= What is needed =
The listing below contains a span that opens with the line containing "- DVE gains" and closes with the line containing "2. Space and". Return that span exactly.

= Source material =
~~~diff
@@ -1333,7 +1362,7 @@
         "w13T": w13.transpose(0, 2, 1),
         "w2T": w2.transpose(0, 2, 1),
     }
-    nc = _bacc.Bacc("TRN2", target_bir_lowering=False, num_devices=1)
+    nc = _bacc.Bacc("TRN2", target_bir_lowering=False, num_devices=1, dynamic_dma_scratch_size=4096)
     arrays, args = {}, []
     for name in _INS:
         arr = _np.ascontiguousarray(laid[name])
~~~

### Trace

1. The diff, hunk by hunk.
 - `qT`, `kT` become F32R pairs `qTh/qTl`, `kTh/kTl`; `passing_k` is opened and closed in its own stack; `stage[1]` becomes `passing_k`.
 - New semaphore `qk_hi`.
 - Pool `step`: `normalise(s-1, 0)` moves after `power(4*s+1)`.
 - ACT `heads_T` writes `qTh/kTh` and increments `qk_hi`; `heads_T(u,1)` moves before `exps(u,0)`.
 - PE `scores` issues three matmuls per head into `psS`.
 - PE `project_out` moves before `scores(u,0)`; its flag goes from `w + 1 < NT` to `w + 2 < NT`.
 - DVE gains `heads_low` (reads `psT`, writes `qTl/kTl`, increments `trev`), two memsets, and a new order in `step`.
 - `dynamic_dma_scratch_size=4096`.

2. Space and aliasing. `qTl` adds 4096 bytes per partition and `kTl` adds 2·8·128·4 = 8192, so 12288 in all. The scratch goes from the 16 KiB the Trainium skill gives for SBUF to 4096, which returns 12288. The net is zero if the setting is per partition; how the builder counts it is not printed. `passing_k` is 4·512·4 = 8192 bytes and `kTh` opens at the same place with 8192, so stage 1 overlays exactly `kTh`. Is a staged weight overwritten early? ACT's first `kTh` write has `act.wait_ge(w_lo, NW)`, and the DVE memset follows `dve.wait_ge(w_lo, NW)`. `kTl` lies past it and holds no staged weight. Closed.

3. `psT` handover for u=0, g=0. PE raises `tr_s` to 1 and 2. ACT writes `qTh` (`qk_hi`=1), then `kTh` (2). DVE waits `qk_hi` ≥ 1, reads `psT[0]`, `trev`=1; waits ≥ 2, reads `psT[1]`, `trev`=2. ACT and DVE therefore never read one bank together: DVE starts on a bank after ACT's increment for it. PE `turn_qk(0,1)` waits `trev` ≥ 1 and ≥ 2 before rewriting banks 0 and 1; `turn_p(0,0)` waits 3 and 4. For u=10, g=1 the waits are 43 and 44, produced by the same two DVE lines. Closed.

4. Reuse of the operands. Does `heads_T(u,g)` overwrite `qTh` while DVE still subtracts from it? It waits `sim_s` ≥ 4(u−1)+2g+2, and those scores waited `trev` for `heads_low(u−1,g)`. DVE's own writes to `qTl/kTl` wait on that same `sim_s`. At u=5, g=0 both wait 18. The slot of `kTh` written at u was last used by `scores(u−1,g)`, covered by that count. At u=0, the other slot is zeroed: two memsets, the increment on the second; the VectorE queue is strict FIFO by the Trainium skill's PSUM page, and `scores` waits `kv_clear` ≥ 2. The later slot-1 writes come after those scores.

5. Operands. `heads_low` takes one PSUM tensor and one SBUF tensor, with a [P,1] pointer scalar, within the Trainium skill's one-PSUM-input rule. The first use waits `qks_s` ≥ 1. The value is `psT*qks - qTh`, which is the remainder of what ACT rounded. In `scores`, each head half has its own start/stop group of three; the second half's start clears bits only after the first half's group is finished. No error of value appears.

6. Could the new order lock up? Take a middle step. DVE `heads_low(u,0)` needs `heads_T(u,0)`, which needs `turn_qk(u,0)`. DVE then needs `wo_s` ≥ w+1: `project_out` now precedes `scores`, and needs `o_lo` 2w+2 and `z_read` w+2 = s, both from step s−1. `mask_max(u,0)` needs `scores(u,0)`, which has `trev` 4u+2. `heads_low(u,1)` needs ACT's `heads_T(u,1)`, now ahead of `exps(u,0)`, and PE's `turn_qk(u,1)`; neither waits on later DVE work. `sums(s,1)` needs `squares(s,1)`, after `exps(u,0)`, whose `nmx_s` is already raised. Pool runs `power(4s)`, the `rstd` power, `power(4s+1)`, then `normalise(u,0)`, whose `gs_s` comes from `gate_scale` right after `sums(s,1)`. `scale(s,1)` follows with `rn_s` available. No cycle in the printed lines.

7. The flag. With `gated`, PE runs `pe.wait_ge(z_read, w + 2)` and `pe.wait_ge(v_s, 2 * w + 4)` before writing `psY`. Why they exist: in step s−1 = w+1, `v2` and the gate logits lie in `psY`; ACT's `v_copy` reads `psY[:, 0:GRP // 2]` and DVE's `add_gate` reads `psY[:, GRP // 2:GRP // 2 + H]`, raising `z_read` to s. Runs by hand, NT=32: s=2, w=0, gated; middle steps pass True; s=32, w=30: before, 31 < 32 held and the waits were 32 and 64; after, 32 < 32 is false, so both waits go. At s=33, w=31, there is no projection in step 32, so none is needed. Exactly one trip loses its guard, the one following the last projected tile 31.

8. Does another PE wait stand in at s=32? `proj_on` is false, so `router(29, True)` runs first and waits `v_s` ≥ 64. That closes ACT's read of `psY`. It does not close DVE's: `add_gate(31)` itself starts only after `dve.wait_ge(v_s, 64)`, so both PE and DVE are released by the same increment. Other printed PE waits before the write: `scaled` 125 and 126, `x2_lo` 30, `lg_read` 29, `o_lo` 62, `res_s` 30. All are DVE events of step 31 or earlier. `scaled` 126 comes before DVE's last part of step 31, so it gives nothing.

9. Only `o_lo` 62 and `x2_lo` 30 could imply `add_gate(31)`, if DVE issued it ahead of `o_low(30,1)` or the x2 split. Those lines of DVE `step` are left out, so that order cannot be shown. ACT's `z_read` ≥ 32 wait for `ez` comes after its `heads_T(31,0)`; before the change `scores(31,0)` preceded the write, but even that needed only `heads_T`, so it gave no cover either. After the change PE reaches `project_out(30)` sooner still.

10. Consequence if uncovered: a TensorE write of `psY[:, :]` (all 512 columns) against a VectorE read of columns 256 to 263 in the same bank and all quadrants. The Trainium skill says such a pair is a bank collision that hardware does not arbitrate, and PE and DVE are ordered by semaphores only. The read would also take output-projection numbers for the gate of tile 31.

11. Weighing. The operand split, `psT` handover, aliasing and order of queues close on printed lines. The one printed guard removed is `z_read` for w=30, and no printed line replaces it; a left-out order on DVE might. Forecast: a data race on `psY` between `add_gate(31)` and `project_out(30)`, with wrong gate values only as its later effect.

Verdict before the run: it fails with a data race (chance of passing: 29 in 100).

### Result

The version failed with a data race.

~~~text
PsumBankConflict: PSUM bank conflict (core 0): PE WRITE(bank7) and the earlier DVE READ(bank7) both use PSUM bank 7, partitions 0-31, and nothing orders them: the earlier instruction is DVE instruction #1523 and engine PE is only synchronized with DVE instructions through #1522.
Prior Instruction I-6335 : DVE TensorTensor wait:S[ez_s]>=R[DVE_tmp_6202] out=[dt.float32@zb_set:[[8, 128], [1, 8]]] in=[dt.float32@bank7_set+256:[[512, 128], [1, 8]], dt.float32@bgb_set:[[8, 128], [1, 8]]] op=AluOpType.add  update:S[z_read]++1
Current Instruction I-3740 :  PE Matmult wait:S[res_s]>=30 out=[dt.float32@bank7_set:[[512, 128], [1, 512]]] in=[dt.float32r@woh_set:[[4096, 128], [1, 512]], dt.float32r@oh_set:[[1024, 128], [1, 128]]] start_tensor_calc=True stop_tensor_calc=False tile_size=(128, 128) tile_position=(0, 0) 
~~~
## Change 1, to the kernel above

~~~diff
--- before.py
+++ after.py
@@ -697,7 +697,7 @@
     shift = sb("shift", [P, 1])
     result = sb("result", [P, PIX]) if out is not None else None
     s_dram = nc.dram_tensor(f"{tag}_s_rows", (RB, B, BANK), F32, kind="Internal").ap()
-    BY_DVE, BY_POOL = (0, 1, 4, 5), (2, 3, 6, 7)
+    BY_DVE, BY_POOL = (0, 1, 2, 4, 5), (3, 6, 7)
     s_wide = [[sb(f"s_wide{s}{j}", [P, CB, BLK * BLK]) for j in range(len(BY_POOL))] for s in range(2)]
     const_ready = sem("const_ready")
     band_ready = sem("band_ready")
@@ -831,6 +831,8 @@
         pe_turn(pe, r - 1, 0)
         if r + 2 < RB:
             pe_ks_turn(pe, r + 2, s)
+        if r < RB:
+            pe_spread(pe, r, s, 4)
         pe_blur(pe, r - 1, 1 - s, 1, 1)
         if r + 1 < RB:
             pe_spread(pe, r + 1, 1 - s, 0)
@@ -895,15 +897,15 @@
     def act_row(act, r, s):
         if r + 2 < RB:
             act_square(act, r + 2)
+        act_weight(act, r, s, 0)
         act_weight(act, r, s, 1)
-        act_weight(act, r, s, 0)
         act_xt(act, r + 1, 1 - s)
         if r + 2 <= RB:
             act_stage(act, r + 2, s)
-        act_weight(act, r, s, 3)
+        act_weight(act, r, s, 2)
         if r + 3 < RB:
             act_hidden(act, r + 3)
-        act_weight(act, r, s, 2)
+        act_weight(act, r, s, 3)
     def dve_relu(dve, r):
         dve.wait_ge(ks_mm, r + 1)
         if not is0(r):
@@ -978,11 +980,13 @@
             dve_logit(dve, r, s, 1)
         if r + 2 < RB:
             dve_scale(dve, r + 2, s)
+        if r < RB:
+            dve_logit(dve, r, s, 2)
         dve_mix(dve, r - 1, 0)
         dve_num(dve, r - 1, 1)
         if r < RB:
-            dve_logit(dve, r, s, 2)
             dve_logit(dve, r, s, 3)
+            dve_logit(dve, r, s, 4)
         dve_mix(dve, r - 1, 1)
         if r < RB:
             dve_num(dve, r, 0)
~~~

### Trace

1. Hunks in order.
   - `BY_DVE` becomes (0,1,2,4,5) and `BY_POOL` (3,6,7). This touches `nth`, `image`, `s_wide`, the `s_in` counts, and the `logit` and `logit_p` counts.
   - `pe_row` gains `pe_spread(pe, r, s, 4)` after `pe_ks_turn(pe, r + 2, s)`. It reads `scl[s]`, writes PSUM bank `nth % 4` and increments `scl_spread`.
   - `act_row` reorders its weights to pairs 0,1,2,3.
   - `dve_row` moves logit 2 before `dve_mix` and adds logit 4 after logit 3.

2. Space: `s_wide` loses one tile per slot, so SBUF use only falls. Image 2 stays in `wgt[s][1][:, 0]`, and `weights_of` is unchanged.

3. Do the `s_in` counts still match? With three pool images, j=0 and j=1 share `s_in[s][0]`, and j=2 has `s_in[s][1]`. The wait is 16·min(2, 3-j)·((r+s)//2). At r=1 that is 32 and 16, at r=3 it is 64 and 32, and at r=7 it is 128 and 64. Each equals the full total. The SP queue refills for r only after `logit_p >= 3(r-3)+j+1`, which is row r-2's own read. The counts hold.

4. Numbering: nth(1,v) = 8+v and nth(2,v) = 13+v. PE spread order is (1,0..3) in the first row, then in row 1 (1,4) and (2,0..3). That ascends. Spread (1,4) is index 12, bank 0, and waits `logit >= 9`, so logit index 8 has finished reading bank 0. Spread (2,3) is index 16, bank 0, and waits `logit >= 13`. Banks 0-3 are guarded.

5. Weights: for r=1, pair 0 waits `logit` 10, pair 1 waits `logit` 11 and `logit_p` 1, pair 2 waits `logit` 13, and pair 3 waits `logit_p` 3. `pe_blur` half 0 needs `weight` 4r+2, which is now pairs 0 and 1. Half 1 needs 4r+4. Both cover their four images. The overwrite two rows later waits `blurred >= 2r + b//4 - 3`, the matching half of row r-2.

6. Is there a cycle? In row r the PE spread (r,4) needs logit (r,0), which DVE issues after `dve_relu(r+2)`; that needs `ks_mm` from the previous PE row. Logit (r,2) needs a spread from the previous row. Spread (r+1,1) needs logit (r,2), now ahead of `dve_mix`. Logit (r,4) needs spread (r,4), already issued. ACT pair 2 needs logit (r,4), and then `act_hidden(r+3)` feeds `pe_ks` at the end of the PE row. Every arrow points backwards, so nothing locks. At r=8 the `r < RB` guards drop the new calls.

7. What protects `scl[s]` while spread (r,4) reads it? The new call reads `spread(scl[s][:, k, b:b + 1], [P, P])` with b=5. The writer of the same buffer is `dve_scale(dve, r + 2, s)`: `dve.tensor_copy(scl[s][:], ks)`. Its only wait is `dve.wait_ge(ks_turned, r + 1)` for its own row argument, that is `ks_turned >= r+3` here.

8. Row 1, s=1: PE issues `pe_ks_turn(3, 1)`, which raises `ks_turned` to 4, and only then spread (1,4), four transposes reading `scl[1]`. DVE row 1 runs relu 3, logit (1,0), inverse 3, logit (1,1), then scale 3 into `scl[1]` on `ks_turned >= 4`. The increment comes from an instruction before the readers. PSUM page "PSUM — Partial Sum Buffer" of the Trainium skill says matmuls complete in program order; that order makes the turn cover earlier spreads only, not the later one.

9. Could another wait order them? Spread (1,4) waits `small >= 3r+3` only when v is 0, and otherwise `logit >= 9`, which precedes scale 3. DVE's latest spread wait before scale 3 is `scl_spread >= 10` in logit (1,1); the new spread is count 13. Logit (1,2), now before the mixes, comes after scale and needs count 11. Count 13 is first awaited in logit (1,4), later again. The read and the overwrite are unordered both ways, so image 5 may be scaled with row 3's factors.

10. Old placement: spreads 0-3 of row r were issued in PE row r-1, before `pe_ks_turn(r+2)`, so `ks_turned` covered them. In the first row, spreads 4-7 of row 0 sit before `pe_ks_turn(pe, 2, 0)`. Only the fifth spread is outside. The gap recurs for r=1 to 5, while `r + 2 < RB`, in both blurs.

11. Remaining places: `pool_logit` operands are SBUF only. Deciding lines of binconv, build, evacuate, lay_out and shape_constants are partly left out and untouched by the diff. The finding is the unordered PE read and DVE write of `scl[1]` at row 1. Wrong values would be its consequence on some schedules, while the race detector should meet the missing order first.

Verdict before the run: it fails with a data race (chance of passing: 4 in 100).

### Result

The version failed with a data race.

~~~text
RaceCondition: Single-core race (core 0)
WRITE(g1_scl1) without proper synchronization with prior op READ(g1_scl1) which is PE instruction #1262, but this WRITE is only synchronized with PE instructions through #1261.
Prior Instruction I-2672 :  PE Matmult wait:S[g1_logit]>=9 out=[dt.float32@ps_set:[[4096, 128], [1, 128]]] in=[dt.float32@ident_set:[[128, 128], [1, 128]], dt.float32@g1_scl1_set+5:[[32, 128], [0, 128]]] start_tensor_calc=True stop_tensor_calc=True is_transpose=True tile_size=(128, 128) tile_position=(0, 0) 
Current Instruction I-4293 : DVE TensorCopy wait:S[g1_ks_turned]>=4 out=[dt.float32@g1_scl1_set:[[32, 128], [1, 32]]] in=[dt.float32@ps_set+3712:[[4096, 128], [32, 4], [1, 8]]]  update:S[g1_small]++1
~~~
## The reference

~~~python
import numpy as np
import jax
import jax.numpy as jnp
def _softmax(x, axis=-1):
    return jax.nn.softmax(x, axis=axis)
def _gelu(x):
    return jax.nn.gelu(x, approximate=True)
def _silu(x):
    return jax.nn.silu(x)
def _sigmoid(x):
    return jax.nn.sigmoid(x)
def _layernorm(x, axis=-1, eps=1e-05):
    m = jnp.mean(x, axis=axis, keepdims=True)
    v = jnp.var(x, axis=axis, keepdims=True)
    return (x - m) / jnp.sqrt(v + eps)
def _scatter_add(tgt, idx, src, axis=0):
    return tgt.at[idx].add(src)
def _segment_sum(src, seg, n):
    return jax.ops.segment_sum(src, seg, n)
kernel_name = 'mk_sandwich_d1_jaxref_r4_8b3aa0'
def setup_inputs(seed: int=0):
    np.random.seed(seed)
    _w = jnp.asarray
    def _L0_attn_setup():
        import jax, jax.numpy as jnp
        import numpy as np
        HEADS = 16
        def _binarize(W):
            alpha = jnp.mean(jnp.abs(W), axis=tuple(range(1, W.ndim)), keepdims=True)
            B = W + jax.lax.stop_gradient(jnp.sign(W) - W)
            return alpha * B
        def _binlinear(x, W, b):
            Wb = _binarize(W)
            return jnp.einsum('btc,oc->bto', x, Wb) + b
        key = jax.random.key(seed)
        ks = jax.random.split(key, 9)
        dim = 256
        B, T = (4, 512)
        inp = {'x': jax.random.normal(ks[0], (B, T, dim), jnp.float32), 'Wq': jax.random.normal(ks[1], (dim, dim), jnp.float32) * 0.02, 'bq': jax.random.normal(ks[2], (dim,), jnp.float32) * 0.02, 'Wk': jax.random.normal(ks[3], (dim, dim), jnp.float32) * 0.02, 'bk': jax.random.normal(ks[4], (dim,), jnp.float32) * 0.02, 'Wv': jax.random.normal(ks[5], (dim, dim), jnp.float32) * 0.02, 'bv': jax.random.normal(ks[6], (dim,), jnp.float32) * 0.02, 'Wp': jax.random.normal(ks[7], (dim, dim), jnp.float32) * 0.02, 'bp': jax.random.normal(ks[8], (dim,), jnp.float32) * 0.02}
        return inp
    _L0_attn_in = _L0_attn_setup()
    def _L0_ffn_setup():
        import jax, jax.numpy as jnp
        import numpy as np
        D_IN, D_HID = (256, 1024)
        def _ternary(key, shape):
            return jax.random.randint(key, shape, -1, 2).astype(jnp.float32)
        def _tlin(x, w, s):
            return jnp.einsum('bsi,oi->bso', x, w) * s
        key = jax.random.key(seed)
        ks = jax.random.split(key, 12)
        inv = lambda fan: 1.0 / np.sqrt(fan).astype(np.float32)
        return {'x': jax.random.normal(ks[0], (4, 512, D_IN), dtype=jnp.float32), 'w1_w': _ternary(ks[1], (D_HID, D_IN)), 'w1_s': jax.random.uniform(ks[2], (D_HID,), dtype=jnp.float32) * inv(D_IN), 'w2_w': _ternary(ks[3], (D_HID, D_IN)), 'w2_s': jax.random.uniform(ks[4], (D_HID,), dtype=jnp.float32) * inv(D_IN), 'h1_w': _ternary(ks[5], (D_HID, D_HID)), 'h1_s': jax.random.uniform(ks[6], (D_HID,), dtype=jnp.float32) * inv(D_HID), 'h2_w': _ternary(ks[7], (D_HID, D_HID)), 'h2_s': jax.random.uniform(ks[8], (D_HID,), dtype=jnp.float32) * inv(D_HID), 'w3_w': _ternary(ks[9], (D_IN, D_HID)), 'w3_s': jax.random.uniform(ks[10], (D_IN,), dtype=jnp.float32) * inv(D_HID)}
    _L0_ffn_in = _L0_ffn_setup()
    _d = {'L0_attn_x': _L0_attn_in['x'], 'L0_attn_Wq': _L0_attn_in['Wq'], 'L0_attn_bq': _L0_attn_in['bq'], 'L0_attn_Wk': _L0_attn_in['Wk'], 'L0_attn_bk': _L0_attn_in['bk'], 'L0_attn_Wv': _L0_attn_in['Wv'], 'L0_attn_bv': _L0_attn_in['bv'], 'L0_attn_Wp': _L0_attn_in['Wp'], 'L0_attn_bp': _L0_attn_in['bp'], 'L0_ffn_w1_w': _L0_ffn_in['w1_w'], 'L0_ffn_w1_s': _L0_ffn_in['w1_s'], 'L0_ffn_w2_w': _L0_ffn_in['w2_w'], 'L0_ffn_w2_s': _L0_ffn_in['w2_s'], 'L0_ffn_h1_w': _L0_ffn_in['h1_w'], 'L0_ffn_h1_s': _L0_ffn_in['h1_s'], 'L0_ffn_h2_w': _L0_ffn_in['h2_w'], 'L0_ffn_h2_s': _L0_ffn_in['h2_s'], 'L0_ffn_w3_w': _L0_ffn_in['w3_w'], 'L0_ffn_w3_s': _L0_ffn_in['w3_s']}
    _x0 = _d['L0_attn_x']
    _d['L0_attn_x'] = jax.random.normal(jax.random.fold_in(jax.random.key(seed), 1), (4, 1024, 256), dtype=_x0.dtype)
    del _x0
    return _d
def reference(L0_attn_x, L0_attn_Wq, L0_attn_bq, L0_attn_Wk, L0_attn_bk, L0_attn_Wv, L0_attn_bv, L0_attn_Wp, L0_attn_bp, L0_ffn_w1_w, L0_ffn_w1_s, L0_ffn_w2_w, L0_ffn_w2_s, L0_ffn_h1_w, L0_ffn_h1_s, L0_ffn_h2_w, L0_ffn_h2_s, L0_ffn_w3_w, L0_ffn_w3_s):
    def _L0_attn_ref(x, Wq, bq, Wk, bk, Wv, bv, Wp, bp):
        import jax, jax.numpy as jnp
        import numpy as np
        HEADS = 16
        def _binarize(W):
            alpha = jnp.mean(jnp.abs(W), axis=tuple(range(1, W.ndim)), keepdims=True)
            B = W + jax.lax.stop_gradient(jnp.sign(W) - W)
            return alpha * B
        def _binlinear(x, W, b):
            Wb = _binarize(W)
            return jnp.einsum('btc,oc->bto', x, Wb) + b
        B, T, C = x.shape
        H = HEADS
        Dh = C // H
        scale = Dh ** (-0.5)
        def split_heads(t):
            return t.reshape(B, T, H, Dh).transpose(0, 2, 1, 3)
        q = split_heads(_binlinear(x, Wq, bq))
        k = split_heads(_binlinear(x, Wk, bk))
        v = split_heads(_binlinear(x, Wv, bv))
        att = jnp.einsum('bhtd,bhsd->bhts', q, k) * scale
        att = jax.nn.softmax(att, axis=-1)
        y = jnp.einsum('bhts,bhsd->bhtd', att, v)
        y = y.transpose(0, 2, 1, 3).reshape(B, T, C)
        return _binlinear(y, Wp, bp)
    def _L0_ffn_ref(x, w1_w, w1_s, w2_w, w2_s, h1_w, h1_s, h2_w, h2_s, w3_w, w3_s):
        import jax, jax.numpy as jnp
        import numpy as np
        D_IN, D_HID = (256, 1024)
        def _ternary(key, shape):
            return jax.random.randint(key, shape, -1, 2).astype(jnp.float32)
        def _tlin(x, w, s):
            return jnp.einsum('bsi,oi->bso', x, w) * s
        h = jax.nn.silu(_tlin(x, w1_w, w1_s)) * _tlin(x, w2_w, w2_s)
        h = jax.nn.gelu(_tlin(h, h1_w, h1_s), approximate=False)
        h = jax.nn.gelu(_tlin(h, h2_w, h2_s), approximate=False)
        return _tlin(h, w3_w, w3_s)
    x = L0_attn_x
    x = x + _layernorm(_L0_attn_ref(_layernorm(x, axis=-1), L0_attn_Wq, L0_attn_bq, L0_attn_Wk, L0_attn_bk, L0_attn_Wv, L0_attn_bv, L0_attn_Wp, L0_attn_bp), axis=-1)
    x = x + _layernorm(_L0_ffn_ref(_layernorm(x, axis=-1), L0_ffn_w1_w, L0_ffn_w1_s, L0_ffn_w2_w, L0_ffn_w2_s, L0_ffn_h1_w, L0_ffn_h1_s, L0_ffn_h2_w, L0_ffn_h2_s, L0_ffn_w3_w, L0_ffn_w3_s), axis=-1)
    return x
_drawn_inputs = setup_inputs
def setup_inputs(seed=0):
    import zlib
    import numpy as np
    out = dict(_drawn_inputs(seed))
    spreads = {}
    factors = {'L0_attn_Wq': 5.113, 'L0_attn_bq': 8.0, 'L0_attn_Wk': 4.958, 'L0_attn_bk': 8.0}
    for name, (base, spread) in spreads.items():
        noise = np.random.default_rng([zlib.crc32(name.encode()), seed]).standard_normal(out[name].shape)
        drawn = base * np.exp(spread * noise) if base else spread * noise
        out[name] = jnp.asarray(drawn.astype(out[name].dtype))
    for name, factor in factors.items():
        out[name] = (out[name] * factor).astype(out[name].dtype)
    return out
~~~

= Solved problem =
 - DVE gains `heads_low` (reads `psT`, writes `qTl/kTl`, increments `trev`), two memsets, and a new order in `step`.
 - `dynamic_dma_scratch_size=4096`.

2. Space and aliasing. `qTl` adds 4096 bytes per partition and `kTl` adds 2·8·128·4 = 8192, so 12288 in all. The scratch goes from the 16 KiB the Trainium skill gives for SBUF to 4096, which returns 12288. The net is zero if the setting is per partition; how the builder counts it is not printed. `passing_k` is 4·512·4 = 8192 bytes and `kTh` opens at the same place with 8192, so stage 1 overlays exactly `kTh`. Is a staged weight overwritten early? ACT's first `kTh` write has `act.wait_ge(w_lo, NW)`, and the DVE memset follows `dve.wait_ge(w_lo, NW)`. `kTl` lies past it and holds no staged weight. Closed.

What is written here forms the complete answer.